22nd May 2026
The closure of the Strait of Hormuz is not just another geopolitical shock. It is the beginning of a physical supply crisis that could transform the British economy and everyday life.
Oil, gas, fertiliser and food supplies are all under threat. This is not a banking crisis like 2008, and it is not a pandemic like 2020. This time, the problem is scarcity itself.
In this video, I explain why inflation caused by shortages cannot be solved with interest rate rises, why the Bank of England is going to use the wrong tools in this crisis unless it's told not to, and why rationing, price controls, and direct government intervention in the economy may become unavoidable.
I look at what this could mean for fuel prices, food supplies, mortgages, unemployment, social care, housing and the wider economy.
I also explain why banks could once again require public rescue, why governments may need to support strategic industries directly, and why conventional neoliberal assumptions may no longer work in conditions like these.
This is not an argument for panic.

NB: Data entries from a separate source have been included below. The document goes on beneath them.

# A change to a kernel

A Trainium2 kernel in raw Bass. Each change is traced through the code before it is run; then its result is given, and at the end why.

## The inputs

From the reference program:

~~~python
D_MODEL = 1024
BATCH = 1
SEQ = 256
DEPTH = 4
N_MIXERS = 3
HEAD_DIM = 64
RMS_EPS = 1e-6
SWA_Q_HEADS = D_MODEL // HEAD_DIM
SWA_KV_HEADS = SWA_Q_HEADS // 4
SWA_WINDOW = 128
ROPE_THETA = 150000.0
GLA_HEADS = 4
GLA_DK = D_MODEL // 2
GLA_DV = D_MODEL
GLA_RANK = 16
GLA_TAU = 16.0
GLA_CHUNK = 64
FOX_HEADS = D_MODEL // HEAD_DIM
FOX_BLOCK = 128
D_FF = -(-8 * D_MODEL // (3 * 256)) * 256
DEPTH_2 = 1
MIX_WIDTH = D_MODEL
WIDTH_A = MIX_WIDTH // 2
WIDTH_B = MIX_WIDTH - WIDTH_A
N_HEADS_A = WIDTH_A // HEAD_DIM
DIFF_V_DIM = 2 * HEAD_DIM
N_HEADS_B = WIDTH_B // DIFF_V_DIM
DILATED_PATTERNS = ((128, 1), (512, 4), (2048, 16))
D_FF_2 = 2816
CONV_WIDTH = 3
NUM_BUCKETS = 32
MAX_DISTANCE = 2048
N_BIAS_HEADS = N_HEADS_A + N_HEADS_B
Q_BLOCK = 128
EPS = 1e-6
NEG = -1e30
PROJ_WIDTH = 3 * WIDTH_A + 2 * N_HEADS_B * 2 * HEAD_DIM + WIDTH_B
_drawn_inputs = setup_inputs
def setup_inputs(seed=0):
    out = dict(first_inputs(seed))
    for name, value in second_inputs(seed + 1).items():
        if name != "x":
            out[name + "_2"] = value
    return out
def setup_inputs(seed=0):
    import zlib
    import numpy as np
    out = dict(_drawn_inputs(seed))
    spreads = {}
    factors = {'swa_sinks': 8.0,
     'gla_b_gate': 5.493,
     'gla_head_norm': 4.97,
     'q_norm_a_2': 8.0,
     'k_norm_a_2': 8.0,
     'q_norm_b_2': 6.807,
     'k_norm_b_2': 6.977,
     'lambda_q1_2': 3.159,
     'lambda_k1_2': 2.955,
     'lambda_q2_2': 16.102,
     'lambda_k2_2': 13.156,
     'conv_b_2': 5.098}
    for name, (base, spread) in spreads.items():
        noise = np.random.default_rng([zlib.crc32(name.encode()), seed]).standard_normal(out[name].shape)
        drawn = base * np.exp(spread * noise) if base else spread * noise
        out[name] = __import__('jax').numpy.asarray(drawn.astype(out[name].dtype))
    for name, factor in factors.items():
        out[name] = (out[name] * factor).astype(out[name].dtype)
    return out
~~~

It is an argument for preparedness. Markets alone cannot manage a crisis created by shortages of essential goods. If governments fail to plan now, the social and economic consequences could be severe.
That's why wartime lessons from the past matter again. Rationing and price controls worked in WWII, and they might be needed now, when fairness will be essential to maintaining public trust during a period of major disruption.
The question is no longer whether the UK can afford to respond as I suggest is necessary. The question is whether it has the political courage to do so, because the real risk in this crisis is not that the government runs out of money. It is that it fails to use the powers it already has before events begin to spiral out of control.